Mereka makan dengan santai, menikmati sesuap demi sesuap makanan yang masuk ke dalam organ pencernaannya. Bulan yang bulat semakin terang benderang, dan kerlap-kerlip bintang melantunkan satu kisah asmara antara mereka.

Seusai makan, Citra tersenyum manis ke arah Yongki yang berada di dekatnya. Kemudian, mengeluarkan secarik lembaran biru dari diary yang dikoyaknya sebelum ia menunggu kedatangan Yongki. ”Nih, ada satu sajak buat Yongki, moga senang bacanya.” ulur Citra ke tangan Yongki.

Yongki meraih tangan Citra, mengambil secarik lembaran biru itu. Mulai membacanya dengan perlahan dan penuh penghayatan.

Hari ini...
Aku berjumpa dengan dirinya
Tuk merajut satu cerita
Senyumnya menghiasi langkah kaki
Mengharu biru dalam hati
Aku bahagia berada di dekatnya
Walau cerita hanya satu nada
Cerita ini baru berlangsung sekali
Indah cerita mungkin di lain hari
Tak apa...

Setelah membaca, ia melipat lembaran biru itu menjadi origami berbentuk burung merpati. Yongki menarik tangan Citra, menggenggamnya sebentar lalu meletakkan origami tersebut di telapak tangan Citra.

”Ini aku kembalikan. Citra aja yang simpan, ya. Makasih atas sajaknya, itu bagus sekali. Kapan-kapan buatin lagi ya, tentang kita!”

”Tapi...kok dijadiin burung merpati sih? Maksudnya apa?”

”Biar nanti burungnya menemukan pasangannya yang tepat, dan semoga saja itu aku, hehehe...”

”Kok gitu sih...”

”Kan aku yang buatnya, Ra. Nggak apa-apa, kan? Citra simpan ya!”

“Iya…tapi kan yang buat sajaknya itu…Citra”
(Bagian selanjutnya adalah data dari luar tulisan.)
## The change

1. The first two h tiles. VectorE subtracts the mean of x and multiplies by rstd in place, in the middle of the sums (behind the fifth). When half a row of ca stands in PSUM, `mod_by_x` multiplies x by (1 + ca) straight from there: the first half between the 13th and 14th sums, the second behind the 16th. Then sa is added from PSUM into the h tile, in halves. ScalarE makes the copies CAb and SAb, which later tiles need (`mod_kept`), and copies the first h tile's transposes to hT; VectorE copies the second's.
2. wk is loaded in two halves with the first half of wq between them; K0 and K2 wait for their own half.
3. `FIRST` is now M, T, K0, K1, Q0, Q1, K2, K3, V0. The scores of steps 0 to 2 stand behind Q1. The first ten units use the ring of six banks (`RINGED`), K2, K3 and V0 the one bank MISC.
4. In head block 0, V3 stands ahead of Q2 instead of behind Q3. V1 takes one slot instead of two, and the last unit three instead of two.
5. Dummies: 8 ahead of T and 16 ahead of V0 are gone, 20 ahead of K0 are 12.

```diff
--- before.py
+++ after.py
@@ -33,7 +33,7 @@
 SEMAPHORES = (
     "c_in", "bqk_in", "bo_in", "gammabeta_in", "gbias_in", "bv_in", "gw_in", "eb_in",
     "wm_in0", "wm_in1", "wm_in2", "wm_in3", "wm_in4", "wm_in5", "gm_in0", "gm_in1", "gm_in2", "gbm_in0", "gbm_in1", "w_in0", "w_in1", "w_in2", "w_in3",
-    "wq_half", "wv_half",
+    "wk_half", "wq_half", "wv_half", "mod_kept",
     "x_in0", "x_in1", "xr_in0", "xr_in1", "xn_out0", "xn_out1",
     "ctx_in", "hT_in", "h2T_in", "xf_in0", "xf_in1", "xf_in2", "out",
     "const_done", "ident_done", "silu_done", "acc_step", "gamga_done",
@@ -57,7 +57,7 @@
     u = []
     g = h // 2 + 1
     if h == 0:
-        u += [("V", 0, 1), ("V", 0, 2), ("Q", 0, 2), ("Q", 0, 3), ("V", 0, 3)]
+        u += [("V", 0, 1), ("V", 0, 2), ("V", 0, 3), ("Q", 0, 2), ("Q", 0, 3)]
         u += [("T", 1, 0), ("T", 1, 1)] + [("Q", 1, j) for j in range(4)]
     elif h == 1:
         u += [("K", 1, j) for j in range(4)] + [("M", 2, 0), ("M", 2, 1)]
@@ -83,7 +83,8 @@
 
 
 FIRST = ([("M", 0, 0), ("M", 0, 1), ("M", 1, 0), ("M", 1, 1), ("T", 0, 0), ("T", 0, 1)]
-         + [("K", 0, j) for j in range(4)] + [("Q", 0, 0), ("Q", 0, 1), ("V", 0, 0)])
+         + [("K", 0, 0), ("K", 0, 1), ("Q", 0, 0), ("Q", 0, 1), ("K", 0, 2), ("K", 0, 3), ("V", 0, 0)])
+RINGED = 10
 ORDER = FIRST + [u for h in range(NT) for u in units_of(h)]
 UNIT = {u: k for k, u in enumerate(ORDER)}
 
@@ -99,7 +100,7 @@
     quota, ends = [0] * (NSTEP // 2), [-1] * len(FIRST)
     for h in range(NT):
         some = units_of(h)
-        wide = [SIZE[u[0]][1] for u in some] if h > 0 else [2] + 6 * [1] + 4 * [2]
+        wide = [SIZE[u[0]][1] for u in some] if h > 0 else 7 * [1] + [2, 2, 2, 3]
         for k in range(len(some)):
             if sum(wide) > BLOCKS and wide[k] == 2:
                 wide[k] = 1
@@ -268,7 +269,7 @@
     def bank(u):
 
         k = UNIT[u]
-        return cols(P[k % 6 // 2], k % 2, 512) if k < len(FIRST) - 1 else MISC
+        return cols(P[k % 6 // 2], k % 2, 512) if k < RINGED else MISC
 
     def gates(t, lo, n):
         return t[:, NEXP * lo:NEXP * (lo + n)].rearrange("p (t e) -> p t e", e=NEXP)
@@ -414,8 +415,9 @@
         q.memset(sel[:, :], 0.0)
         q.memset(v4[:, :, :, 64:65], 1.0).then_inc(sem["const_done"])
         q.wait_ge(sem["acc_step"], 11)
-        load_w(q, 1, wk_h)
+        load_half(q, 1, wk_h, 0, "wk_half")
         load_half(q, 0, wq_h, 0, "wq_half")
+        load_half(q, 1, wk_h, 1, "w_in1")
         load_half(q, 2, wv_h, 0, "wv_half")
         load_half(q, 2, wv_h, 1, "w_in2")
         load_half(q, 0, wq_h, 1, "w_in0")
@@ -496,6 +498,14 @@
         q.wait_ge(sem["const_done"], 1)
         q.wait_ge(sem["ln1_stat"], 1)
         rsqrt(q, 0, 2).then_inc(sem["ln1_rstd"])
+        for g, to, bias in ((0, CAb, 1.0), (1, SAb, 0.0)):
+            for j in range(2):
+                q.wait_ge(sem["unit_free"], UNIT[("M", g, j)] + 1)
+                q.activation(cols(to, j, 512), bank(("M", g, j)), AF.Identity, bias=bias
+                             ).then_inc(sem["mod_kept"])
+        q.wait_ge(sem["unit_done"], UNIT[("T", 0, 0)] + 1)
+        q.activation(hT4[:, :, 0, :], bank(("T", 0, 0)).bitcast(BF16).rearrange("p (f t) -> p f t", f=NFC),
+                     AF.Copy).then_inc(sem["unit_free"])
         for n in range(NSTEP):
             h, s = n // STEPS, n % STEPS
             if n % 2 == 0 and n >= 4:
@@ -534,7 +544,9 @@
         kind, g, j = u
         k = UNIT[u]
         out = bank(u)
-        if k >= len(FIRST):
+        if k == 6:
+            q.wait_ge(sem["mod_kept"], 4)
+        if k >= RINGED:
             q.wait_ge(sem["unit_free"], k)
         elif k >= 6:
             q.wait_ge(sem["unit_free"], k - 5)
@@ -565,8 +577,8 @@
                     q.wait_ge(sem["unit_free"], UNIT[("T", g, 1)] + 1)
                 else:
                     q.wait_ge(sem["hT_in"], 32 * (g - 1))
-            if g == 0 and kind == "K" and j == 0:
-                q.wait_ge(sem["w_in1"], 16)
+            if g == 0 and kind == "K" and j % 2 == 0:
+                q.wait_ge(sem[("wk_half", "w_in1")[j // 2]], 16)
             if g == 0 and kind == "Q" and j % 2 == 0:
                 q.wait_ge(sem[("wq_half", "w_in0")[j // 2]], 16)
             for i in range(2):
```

Yongki diam saja, meraih tangan Citra lagi dan menggenggamnya erat. Seakan romansa malam ini belum berakhir. Citra pun terhanyut dan membalas genggaman tangan Yongki, merasakan sesuatu mengalir dalam dadanya, yang belum pernah dirasakan sebelumnya, cinta.

* * *

Satria R itu berhenti tepat di depan rumah Citra, pemiliknya menurunkan standar dan bergerak perlahan mematikan mesin. Seolah mengerti, Citra turun dan berdiri di dekat pagar rumahnya. Memastikan keadaan rumahnya yang tak lagi sepi sambil celingak-celinguk ke arah belakang. Lalu, berpaling ke arah Yongki yang masih duduk di atas satria R kesayangannya.

”Hm...udah malam ya, baru kali ini Citra pulang jam segini. Yongki, gimana?” ucap Citra menghilangkan sedikit kekakuan saat perjalanan pulang.

”Udah sekali dua kali pulang malam, tapi nggak sampai larut malam kok. Citra tenang aja, ya!”

”Oke deh, ya udah, Citra masuk duluan. Yongki langsung pulang ya, jangan kemana-mana lagi.”

”Iya, sayang!”

”Sekali lagi, makasih untuk malam ini...sayangku!”

Yongki tersenyum mendengar kata sayang yang ditunggunya sedari tadi dari bibir Citra. Dan kini, ia menangkap sinyal cinta di antara mereka. Yongki pun menghidupkan mesin dan menderu untuk pulang ke rumahnya. Dengan satu senyuman untuk menghantar tidur malam Citra.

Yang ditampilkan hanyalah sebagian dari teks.